> _Requirement_: Across the records that follow, determine how many lines contain "return" and give only the resulting number.

== Segment start ==

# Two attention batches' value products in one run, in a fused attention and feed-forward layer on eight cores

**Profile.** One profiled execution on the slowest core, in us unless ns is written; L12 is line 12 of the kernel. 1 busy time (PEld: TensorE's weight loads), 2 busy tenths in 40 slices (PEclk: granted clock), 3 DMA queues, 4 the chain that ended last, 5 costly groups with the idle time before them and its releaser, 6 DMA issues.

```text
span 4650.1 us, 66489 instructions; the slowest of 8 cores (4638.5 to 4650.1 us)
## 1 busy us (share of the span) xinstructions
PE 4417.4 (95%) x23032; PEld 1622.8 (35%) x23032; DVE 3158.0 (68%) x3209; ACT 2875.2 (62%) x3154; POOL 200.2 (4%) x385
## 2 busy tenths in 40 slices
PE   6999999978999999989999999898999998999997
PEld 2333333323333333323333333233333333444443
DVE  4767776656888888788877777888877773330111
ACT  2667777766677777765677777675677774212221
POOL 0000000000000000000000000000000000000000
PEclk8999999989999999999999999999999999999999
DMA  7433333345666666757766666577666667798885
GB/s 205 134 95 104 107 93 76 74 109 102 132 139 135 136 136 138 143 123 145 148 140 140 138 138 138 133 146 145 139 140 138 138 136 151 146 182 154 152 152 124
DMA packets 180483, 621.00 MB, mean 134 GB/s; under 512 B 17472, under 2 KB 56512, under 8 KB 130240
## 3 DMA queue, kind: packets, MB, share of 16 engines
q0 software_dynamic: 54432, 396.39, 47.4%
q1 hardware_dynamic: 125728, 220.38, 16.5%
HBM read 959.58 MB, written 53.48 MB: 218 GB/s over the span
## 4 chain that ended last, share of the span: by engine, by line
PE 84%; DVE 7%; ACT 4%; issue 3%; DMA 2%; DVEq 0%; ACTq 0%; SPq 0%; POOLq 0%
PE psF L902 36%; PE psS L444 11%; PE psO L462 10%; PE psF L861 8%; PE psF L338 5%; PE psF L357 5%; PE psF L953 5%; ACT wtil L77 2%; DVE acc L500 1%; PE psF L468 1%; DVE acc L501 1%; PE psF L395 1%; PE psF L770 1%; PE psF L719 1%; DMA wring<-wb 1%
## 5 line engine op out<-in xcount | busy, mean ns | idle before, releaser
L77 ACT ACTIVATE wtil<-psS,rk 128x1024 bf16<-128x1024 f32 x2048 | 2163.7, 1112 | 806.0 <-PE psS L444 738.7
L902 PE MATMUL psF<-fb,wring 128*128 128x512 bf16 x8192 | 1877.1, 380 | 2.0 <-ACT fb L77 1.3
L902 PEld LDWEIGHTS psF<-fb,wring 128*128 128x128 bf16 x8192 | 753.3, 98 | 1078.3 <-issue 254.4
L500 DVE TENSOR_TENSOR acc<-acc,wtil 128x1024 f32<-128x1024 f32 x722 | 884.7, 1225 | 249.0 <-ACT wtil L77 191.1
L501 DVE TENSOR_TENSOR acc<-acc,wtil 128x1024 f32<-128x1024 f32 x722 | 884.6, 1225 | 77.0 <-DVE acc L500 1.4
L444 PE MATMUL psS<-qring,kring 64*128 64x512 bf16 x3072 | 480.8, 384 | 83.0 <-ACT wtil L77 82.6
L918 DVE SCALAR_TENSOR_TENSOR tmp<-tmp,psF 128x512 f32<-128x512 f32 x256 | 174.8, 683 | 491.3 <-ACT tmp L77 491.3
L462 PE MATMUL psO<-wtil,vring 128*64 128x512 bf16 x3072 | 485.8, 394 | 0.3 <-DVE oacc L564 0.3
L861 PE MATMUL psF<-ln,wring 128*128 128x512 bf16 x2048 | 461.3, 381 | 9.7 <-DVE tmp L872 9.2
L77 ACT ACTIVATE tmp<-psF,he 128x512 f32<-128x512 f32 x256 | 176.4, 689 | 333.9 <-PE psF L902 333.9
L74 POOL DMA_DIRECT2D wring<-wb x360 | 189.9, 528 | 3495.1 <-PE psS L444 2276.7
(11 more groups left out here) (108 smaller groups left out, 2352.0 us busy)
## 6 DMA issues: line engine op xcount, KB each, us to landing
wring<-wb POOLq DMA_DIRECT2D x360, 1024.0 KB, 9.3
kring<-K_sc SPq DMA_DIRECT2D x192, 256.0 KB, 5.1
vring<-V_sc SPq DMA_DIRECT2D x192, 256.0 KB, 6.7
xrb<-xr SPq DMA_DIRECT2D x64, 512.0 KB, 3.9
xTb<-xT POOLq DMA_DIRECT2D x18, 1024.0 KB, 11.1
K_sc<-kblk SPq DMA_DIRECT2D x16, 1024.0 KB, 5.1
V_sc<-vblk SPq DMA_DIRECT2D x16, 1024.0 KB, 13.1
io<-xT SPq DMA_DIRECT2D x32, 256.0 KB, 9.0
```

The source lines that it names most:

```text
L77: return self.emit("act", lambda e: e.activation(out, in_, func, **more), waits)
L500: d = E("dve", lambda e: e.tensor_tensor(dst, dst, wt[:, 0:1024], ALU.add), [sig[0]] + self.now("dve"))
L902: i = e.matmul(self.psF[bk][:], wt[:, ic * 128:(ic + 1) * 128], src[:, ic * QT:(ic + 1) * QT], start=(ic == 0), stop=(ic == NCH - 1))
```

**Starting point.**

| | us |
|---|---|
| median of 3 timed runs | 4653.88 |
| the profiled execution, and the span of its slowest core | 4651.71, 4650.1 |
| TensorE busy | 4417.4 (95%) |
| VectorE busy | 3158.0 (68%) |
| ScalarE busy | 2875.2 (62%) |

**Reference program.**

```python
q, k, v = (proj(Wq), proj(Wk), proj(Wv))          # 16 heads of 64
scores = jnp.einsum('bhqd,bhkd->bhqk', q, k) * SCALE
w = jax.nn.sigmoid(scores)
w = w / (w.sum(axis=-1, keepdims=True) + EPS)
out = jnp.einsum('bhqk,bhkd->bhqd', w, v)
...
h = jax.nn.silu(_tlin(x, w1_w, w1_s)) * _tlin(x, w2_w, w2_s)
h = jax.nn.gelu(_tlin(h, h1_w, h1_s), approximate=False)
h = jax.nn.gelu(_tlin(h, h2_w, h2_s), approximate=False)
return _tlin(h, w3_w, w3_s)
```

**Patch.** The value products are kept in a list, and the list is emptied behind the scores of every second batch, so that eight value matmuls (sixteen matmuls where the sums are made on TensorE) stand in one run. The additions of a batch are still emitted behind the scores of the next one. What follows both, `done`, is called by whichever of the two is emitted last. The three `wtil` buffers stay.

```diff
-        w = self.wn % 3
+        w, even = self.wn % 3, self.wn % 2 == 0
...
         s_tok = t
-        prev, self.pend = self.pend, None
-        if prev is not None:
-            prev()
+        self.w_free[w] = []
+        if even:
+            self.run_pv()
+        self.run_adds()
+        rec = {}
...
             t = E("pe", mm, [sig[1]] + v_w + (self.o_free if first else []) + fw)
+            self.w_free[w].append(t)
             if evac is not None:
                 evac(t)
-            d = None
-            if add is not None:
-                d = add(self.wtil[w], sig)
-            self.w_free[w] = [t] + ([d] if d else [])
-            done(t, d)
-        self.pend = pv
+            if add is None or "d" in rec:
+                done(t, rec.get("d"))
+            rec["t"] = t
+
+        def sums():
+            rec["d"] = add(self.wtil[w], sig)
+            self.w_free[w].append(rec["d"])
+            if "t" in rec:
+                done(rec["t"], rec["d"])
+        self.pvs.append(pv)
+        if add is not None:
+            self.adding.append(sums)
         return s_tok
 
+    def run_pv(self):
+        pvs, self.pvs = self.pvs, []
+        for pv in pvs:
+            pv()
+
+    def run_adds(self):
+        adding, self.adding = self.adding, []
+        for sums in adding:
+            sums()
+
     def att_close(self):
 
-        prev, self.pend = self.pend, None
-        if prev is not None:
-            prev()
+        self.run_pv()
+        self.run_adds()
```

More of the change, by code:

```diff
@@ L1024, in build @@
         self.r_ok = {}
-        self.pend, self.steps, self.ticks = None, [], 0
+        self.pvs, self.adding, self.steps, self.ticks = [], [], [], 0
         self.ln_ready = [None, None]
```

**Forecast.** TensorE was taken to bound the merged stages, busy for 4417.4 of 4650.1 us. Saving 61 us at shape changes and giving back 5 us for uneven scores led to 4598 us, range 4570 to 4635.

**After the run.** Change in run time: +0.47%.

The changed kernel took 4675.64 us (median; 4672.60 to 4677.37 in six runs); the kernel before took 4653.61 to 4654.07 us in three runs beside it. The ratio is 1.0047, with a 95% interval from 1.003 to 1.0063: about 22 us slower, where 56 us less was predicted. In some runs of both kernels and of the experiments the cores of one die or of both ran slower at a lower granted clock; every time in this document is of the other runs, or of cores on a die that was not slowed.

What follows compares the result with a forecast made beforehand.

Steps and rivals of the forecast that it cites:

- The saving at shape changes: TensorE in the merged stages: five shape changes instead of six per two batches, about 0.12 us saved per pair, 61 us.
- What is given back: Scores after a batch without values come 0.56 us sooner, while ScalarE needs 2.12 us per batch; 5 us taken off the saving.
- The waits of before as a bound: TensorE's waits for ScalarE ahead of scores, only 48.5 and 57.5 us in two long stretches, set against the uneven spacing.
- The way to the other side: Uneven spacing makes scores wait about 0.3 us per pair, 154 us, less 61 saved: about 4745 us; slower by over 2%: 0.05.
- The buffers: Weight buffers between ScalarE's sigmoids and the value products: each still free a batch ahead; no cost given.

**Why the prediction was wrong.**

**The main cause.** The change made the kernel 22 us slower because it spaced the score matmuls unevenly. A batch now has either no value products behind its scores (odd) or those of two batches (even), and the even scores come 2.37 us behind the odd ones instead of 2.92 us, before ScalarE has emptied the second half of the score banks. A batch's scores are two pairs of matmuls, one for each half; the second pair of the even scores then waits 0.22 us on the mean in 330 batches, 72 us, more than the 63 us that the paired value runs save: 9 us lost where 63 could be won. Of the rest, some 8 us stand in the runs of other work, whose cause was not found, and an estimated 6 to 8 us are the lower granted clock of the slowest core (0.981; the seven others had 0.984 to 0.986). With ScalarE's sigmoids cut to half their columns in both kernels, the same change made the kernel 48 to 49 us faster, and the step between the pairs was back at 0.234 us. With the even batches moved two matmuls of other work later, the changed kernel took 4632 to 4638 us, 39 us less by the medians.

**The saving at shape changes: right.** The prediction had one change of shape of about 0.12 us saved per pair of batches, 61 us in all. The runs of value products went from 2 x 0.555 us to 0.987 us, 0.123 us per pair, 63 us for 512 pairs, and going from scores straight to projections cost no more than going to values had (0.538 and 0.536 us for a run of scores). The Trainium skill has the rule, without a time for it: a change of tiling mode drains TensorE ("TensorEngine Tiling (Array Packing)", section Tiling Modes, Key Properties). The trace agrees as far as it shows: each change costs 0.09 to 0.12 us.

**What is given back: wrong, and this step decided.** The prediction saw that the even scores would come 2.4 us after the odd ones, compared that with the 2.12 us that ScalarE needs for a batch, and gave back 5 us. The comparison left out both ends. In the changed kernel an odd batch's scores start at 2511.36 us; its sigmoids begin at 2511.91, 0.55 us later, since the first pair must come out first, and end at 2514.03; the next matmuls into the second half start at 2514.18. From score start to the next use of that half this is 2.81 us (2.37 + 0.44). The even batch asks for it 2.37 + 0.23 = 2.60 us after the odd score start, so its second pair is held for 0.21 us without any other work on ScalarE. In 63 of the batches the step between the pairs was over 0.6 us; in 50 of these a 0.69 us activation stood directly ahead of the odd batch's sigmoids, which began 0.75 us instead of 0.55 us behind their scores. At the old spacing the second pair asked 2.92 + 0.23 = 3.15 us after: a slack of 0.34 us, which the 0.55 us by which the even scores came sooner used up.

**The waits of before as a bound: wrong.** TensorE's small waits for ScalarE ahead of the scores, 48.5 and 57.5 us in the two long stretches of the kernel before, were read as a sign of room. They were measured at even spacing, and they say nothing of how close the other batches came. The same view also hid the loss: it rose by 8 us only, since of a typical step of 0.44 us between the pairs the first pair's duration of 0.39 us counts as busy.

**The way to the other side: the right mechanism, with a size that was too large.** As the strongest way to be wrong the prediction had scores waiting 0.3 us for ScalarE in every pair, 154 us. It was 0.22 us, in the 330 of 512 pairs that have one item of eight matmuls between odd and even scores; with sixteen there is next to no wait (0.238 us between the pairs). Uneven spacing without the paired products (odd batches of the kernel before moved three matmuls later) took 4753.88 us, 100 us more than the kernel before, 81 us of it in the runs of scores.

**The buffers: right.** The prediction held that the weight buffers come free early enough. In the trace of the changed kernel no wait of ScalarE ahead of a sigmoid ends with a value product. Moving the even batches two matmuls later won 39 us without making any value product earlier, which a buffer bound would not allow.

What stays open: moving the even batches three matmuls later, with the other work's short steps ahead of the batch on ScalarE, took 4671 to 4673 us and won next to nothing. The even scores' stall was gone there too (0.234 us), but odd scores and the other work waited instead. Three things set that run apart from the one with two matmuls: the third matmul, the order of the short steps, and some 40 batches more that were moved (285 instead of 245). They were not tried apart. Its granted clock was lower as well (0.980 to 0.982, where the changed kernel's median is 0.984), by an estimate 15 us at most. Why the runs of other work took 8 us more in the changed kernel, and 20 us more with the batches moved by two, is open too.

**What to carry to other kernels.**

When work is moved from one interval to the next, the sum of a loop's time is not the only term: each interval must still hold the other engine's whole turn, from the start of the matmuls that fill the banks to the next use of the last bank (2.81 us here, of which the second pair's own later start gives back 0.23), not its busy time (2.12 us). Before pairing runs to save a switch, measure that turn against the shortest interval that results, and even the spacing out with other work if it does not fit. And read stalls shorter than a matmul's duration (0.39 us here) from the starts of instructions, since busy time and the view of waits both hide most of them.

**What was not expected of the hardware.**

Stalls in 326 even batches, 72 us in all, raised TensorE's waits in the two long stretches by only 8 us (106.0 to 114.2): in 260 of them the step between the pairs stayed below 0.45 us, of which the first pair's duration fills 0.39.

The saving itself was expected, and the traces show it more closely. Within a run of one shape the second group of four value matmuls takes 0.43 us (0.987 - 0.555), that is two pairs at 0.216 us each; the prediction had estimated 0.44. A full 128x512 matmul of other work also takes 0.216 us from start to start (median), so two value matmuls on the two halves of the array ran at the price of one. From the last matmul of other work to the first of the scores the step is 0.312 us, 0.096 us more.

== Segment end ==

> _Worked solution_: 3